Em consequência deste alastramento infecioso, o Governo e as autoridades nacionais de saúde, independentemente das pressões do setor turístico e de outras atividades económicas correlacionadas, afetadas com fortes perdas nos seus rendimentos decretaram, a partir de 1 de julho, que o país vai manter-se em “Estado de Alerta”, Lisboa em “Estado de Contingência” e 19 das suas freguesias em “Estado de Calamidade”, com dever cívico de recolhimento. Além disso, decidiu aumentar em 90% a oferta de transportes públicos, na área metropolitana de Lisboa (medida que já tardava…) e passar a aplicar coimas de 100 a 500 euros e de 1000 a cinco mil euros, para pessoas coletivas, a todos aqueles que não cumpram as normas exigidas à situação em que se encontram as várias parcelas do território nacional.

Especialistas de todos os géneros e, por vezes, de género nenhum (!!!), justificam  o agravamento da situação epidémica argumentando: desconfinámos muito cedo; estamos a fazer muitos mais testes às pessoas; com o recomeço de muitas atividades económicas, os transportes públicos não oferecem condições de segurança, em relação ao distanciamento social exigido aos passageiros; uma parte considerável da nossa população não utiliza máscaras de proteção; estamos no início de uma segunda vaga de infeção viral, ou ainda que muitos extratos da população mais jovem não acatam as normas de protecção, organizando e participando em ajuntamentos com centenas de pessoas que acabam por ser infetadas.

Eu diria que todos têm alguma razão, mas acrescento mais uma que desafia o vulgar discurso considerado “politicamente correto”!…

O facto de a esmagadora maioria do povo português se “ter portado bem”, na primeira fase do combate a esta epidemia, levando os responsáveis nacionais e internacionais a elogiarem o seu comportamento, não se deveu a um ato de consciência coletiva de compreensão e aceitação das medidas e da perigosidade da doença.
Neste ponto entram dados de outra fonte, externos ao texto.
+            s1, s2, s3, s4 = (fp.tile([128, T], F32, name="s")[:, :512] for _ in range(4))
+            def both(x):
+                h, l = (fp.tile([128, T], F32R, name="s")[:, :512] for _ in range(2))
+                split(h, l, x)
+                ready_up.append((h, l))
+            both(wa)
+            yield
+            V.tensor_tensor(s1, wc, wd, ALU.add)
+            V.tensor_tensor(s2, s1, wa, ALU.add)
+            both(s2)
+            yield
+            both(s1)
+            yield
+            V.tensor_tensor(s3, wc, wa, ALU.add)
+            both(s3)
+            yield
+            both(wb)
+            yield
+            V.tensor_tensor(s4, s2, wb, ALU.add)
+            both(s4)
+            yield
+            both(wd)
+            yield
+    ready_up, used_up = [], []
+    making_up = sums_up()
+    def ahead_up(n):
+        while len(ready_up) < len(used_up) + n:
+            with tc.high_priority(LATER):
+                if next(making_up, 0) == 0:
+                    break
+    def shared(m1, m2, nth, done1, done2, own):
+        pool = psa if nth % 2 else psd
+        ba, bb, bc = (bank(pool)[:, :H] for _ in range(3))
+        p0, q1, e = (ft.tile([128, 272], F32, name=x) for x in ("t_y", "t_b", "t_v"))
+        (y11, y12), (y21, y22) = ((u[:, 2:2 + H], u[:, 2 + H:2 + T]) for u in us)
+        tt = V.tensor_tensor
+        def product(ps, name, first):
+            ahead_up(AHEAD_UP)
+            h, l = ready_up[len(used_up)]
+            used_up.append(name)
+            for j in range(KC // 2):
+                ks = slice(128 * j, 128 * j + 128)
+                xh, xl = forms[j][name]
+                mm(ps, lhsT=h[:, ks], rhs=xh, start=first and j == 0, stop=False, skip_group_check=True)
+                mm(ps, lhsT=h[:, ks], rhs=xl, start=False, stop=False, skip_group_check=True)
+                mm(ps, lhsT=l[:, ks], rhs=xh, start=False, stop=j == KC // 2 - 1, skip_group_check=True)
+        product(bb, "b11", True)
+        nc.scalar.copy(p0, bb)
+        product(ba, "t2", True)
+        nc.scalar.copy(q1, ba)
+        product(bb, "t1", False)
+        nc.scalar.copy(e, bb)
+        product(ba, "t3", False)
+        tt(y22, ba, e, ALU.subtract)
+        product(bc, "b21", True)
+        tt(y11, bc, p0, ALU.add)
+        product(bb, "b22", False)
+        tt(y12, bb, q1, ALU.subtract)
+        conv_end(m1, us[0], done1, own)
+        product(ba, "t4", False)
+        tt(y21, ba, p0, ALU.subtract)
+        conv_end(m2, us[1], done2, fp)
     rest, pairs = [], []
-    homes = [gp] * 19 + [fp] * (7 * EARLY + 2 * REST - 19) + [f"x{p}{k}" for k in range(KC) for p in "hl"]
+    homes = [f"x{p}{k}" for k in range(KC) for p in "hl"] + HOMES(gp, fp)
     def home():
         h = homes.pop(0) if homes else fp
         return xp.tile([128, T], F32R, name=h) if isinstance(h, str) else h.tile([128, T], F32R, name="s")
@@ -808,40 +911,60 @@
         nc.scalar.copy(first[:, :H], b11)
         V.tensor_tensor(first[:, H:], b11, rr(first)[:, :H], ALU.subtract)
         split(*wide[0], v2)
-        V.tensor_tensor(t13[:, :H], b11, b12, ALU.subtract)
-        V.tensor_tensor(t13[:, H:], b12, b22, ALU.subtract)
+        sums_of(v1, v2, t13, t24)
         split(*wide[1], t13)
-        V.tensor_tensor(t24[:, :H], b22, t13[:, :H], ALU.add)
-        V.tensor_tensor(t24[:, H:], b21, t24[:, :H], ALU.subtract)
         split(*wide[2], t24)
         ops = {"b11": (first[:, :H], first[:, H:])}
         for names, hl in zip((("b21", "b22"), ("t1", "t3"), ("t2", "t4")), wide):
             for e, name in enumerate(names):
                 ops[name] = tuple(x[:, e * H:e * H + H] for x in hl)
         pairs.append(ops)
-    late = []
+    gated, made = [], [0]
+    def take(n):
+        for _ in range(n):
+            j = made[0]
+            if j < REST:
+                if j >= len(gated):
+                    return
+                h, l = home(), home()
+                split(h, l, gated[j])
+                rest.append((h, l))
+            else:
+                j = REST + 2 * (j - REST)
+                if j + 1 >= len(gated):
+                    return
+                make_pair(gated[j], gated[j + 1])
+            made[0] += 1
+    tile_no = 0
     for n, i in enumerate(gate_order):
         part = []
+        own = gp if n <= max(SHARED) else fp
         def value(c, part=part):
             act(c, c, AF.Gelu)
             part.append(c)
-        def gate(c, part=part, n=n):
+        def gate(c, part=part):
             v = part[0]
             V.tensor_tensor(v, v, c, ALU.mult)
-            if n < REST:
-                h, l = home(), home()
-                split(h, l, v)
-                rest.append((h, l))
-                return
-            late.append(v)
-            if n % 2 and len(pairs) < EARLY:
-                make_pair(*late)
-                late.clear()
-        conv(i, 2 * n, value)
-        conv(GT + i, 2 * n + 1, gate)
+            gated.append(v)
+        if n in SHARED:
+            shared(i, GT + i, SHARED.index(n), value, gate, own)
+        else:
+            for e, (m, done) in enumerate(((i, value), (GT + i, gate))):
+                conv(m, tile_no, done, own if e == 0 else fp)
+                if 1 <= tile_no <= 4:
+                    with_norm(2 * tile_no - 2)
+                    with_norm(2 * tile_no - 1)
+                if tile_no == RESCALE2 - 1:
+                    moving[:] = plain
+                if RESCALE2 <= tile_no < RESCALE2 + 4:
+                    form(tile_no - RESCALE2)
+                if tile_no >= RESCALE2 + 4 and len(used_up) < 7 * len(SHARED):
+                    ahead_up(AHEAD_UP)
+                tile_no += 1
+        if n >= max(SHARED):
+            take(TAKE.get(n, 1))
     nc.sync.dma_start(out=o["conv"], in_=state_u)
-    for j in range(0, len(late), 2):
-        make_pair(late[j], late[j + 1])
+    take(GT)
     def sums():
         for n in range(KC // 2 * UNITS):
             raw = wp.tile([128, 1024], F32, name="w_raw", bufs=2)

Fizeram-no por medo! Medo por algo que lhes era inteiramente desconhecido, enquanto enfermidade e medo por represálias ao seu mau comportamento, perante as regras que se estabeleceram.

Assim: face a um risco (mal) calculado de que a doença “só acontece aos outros”; que o comportamento “apenas” persuasivo das autoridades, destinadas a fazer cumprir as regras preventivas, não tinha consequências particulares; perante a confusão gerada por uma certa dose de ignorância científica dos responsáveis sanitários, acerca das medidas a adotar e, por fim, a urgente necessidade económica de muita gente em ter de voltar ao trabalho, o “povo” regressou à sua “normalidade indisciplinada”, com especial referência para os grupos etários mais jovens e desafiadores das normas que se lhes imponham sem que, de vez em quando, alguém “lhes puxe as orelhas”, a situação das infeções provocadas pela Covid-19 deteriorou-se.
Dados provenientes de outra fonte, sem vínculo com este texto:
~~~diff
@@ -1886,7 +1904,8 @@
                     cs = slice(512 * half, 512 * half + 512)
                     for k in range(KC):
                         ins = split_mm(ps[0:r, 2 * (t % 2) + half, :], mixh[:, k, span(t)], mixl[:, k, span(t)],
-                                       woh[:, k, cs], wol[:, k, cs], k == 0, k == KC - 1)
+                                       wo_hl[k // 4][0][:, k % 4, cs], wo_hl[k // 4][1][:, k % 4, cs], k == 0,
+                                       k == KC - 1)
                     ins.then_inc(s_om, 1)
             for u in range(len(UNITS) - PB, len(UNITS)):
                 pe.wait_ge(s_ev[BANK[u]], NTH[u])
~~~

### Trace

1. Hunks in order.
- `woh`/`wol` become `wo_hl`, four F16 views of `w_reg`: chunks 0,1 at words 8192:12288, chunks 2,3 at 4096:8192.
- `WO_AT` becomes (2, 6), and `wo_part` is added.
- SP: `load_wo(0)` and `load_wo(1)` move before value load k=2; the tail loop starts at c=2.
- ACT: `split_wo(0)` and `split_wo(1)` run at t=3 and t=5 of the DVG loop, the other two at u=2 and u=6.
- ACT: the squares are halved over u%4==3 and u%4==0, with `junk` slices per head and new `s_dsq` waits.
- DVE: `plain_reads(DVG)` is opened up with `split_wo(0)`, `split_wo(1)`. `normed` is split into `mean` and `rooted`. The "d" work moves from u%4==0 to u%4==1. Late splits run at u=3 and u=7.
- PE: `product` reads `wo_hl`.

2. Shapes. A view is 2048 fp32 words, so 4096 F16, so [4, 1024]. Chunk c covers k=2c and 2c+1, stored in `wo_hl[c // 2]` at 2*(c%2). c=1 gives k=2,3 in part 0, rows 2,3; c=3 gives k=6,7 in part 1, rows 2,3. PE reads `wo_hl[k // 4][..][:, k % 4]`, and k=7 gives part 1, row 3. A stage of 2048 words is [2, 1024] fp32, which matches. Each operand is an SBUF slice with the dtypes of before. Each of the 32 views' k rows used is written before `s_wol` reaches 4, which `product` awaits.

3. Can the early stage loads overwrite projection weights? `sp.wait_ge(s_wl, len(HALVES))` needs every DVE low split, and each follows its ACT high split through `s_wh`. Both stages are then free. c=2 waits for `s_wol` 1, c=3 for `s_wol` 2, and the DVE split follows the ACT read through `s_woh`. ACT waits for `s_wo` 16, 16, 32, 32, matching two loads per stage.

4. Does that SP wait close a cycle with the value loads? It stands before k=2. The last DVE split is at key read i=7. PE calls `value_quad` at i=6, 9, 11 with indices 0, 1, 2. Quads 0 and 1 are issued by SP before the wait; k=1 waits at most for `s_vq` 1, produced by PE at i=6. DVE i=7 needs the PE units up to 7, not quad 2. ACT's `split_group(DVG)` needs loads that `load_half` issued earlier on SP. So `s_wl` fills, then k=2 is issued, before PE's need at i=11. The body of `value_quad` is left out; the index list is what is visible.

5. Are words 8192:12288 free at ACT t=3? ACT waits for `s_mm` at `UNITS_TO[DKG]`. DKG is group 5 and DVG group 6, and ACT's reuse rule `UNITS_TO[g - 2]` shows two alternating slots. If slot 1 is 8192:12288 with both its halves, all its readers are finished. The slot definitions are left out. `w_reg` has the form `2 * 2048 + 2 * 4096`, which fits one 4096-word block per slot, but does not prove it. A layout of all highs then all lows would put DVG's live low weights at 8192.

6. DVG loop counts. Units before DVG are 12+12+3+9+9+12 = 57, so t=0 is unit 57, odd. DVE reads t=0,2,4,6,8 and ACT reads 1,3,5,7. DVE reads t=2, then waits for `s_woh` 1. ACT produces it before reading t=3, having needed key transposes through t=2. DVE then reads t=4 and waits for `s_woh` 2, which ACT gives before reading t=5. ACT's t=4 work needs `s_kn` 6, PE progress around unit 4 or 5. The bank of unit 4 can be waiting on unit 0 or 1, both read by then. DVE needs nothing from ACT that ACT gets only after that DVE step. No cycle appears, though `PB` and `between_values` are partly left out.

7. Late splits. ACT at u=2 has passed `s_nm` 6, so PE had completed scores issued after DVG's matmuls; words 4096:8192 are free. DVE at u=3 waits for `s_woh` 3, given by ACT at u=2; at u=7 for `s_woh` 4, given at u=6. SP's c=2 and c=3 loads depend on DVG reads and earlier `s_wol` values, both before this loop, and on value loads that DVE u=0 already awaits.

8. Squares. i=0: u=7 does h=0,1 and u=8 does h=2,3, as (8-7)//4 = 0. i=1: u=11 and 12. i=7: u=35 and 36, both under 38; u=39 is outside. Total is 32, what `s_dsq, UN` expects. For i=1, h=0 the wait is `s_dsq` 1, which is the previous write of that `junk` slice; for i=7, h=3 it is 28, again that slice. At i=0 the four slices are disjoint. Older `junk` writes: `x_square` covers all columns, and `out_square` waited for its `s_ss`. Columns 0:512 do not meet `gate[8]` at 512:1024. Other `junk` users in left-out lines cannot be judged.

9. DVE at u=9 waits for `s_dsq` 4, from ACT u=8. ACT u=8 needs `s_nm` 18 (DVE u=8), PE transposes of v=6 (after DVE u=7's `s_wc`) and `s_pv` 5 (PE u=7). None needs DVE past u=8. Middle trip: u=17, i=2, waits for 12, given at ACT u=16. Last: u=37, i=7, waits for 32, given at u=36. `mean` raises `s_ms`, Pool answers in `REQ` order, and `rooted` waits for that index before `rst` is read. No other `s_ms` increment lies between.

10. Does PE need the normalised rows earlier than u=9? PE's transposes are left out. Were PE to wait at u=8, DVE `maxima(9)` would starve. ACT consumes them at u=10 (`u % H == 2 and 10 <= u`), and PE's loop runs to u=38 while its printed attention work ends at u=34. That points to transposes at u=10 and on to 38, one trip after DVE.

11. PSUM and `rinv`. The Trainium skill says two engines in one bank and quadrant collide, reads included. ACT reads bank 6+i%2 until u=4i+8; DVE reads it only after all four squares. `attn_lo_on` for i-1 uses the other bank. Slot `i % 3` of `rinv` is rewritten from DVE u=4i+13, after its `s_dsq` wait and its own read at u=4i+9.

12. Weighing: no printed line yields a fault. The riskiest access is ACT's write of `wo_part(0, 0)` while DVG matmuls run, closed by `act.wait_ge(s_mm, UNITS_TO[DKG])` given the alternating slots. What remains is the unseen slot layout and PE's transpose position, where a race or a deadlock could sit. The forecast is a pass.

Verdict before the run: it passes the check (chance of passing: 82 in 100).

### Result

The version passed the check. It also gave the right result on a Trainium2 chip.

Nas atuais circunstâncias, em que “parece” que agora as autoridades passam a dispor de mais meios para penalizar os infratores às medidas de segurança coletiva e pelo que assistimos quando por vezes intervêm para dissuadir os faltosos (recebidos “à pedrada!…”), julgo que coimas (multas), uma ida à esquadra e um apontamento no cadastro, é pouco!

Colocar em risco a sua própria vida, a das suas famílias e a vida da comunidade é crime e um crime desta natureza merece um forte castigo que sirva de exemplo para todos os outros que se julguem imunes a ele.

Por isso penso, sem querer fazer apelo à aplicação indiscriminada de quaisquer medidas ditatoriais, mas presumindo que em democracia não vale tudo, um castigo exemplar aos infratores teria evitado a repetição destes atos de indisciplina e provocação a que vimos continuamente assistindo.

Se estamos a viver um “estado de exceção” que piora diariamente e a saúde da nossa gente, associada à economia da qual também dependemos, são os elementos essenciais à nossa sobrevivência como povo e país, deixemo-nos de pruridos e acabemos com esta bagunça de forma clara!